The Bog (standard) Squad

Having a blog is easy. Using Twitter is simple. That’s why any idiot can do it.

It is also why the mere fact that you can use a bit of simple tech does not in any way make you a rock star. It does not make you powerful, influential, interesting, cool or informed.

It does, however, mean that you sometimes get noticed.

Being invited to conferences is a privilege, it is not a recognition of your supreme existence. Being asked to cover an event is not a declaration of the second coming, it is bestowing a simple responsibility.

DO NOT: Think this is an opportunity to convey your superior intelligence.
DO: Think about what will engage your audience.

DO NOT: Think you have to constantly tweet platitudes.
DO: Be mindful of balance, moaning all day long isn’t going to help.

DO NOT: Treat the hospitality as your God given right.
DO: Be thankful of the organisers and sponsors that brought you there.

DO NOT: Think you can duck out of half the sessions and spend your time in the pub.
DO: Give yourself and the audience a break.

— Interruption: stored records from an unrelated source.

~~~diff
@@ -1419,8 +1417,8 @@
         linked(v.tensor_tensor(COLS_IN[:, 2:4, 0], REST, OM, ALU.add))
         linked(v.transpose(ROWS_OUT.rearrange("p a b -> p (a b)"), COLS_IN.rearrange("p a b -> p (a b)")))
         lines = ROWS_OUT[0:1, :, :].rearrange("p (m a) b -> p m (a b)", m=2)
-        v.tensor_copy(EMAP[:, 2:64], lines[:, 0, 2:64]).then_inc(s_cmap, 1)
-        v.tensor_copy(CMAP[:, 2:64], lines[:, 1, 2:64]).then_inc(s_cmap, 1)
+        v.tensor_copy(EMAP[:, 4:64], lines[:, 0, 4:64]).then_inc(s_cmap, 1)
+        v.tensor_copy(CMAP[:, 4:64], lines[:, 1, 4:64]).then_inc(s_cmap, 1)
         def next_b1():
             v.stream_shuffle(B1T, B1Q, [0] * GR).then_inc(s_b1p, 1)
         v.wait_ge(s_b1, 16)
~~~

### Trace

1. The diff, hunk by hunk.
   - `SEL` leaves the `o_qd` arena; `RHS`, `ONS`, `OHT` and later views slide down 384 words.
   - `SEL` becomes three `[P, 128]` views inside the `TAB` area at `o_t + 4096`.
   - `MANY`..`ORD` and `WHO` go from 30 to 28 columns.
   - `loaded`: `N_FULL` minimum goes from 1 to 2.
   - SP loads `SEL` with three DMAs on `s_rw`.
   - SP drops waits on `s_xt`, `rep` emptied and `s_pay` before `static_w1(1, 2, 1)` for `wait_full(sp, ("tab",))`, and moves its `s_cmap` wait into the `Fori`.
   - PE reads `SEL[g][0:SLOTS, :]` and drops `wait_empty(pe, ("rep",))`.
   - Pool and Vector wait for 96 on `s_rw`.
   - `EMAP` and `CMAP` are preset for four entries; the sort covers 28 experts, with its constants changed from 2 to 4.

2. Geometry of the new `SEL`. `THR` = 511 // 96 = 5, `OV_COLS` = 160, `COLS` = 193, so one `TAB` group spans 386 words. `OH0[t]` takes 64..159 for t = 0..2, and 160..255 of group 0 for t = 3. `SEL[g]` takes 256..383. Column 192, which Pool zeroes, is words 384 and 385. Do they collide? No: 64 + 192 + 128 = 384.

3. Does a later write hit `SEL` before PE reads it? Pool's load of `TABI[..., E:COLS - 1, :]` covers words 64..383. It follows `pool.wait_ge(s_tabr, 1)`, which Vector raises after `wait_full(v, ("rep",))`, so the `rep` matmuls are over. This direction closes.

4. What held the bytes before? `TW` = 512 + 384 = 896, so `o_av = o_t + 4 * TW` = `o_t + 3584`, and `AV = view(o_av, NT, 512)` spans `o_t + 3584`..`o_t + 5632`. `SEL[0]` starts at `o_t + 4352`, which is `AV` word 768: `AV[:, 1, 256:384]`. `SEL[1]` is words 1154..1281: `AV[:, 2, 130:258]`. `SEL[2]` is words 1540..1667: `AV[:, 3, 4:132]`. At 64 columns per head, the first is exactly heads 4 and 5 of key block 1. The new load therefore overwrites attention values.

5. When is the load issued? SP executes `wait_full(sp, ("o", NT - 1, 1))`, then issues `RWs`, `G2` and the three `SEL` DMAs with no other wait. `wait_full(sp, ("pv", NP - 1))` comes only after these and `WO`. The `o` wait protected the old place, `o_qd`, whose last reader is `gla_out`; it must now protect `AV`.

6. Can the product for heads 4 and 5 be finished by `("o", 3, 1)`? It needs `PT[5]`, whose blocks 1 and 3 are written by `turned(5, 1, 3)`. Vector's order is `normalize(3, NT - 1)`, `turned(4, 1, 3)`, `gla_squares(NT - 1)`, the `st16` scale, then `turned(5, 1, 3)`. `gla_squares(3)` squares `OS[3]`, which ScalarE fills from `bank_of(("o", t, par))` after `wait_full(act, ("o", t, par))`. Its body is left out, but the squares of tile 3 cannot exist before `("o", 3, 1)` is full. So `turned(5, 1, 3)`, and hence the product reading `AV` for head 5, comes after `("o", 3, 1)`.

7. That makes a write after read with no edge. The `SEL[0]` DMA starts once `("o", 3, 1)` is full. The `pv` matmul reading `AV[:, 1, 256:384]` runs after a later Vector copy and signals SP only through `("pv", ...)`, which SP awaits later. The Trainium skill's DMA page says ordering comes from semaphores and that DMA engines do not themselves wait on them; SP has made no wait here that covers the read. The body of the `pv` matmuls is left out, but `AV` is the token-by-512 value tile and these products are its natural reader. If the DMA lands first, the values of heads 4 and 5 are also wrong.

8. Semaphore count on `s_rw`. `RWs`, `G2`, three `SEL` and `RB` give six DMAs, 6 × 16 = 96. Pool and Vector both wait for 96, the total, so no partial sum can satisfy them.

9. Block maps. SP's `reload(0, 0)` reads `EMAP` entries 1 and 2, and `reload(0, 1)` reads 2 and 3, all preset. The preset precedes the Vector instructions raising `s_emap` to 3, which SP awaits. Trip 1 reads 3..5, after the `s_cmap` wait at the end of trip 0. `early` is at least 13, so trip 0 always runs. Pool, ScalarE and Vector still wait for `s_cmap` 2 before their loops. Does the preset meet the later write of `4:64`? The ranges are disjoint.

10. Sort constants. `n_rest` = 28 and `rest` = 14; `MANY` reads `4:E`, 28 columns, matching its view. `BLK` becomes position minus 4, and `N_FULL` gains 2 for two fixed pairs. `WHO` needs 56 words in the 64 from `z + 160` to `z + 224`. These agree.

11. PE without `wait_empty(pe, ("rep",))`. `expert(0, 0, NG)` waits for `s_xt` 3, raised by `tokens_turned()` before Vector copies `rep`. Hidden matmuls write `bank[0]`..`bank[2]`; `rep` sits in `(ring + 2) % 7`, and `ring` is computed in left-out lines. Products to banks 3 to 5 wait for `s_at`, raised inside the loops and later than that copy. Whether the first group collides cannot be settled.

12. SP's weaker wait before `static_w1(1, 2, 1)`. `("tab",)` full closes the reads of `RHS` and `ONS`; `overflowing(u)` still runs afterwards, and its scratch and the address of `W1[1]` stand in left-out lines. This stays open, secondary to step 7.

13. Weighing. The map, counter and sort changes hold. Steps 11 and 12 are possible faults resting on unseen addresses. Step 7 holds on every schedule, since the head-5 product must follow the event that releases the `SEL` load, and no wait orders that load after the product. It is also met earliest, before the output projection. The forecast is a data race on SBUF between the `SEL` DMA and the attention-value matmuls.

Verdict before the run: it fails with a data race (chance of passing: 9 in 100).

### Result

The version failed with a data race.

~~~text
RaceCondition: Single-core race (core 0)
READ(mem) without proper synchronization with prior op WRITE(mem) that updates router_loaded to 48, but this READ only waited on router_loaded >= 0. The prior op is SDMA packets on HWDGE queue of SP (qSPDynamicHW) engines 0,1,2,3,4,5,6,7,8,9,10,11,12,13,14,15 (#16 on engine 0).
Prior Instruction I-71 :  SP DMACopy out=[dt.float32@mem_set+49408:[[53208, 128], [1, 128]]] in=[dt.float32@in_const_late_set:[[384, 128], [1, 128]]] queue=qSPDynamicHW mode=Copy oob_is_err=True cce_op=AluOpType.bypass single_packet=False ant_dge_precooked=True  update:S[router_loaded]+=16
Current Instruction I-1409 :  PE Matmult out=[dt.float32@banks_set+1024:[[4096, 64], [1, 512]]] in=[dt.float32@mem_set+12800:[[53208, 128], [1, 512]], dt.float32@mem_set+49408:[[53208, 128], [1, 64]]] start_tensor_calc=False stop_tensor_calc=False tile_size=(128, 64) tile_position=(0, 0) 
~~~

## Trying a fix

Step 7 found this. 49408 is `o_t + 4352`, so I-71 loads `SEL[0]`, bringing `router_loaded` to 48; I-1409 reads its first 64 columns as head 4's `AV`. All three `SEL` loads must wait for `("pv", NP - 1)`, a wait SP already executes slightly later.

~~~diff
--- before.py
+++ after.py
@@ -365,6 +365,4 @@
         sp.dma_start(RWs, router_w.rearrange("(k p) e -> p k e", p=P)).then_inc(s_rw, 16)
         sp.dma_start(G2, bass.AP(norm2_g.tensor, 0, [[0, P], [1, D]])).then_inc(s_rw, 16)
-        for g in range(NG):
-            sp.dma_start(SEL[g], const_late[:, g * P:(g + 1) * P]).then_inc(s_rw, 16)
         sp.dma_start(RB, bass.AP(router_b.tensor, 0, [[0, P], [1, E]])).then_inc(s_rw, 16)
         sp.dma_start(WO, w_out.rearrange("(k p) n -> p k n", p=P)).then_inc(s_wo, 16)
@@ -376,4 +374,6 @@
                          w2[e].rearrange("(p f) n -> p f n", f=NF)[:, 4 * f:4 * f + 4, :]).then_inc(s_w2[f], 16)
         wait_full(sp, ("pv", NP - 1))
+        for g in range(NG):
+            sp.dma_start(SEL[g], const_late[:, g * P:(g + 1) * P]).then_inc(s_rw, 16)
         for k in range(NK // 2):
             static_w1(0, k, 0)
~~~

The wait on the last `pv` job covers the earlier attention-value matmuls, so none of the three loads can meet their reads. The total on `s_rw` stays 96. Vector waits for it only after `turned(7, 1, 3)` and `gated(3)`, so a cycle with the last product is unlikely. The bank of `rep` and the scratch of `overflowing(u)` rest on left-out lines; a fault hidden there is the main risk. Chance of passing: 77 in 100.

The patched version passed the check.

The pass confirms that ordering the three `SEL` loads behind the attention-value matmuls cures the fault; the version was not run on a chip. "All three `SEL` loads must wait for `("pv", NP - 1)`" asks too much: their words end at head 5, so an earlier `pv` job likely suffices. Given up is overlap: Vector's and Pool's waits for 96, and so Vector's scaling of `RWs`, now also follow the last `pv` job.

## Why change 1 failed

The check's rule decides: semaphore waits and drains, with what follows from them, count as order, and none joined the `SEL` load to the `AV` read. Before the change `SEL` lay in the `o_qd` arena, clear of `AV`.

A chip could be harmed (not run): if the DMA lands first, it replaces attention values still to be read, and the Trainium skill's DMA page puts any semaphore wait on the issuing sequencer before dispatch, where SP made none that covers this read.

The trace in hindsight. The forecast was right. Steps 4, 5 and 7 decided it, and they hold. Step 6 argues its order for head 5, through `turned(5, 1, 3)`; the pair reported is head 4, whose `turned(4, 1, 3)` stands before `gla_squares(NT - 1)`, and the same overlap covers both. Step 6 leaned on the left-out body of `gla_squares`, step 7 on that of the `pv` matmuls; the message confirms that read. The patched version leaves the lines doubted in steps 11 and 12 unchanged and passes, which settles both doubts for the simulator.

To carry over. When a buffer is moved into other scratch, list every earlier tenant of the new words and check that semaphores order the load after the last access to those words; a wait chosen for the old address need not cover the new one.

DO NOT: Think your presence there in anyway makes you clever or special.
DO: Help inform those that aren’t able to attend like yourself.

DO NOT: Tweet mindless soundbites that have no context.
DO: Ask questions and seek opinions of a wider audience.

Ultimately it comes down to this. Don’t be an arse about it, but do be human. Nobody wants to follow a stream of ridiculously vacuous tweets and blogs that mean nothing and create noise. They want humour and context and insight. They want to get the feeling of what is going on. If you’re not enjoying a session, that’s fine, but if you’re there on the back of the organisation, slagging off their entire conference makes you look like a vacuous, ungrateful leech.

There’s a skill to being a blogger, that is more than knowing how to sign in. There is a skill to tweeting about an event that is more than being there with a phone. Next time you’re asked to cover an event, think what you can do to make it a success for other people, not what’s in it for you.

The revolution will (not) be sanitised

Last year whilst having lunch with David Goddin, we were discussing the whole “Social HR” thing when one or other of us came up with the phrase, “the cigarette paper of social connection”. The idea that for all we talk about connection and connectivity, social connection online is incredibly thin and superficial.

Fast forward through the Christmas celebrations and I’m in a bar with Sukh Pabial discussing the very same thing. As an output he writes this blog and the response is yawningly predictable. It shouldn’t be a surprise, when I wrote about Social HR last year the same things were said. It is increasingly clear that we have a problem with challenge.

It tickles me when I’m told that people have stopped following me on Twitter because of something that I said that they disagree with. Bless ‘em.

It makes me laugh when we organise, yes ORGANISE, structures to destructure and disrupt and consider ourselves edgy. 

It amazes me when we collect together a bunch of blogs and think that our personal desire for attention and affirmation is in any way changing or influencing anyone.

It entertains me that we dub someone a thought leader or thinker, when all they do is regurgitate and repackage the thoughts of others. And no one calls it out.

It depresses me that we defend this ridiculous status quo and rage against anyone who questions it.

When the medium for disruption, become the establishment, you know that you’re heading for mediocrity and group think. When consensus is valued more highly than difference, you know you’re pushing water up a wall.

The revolution has been sanitised. Time for a rethink.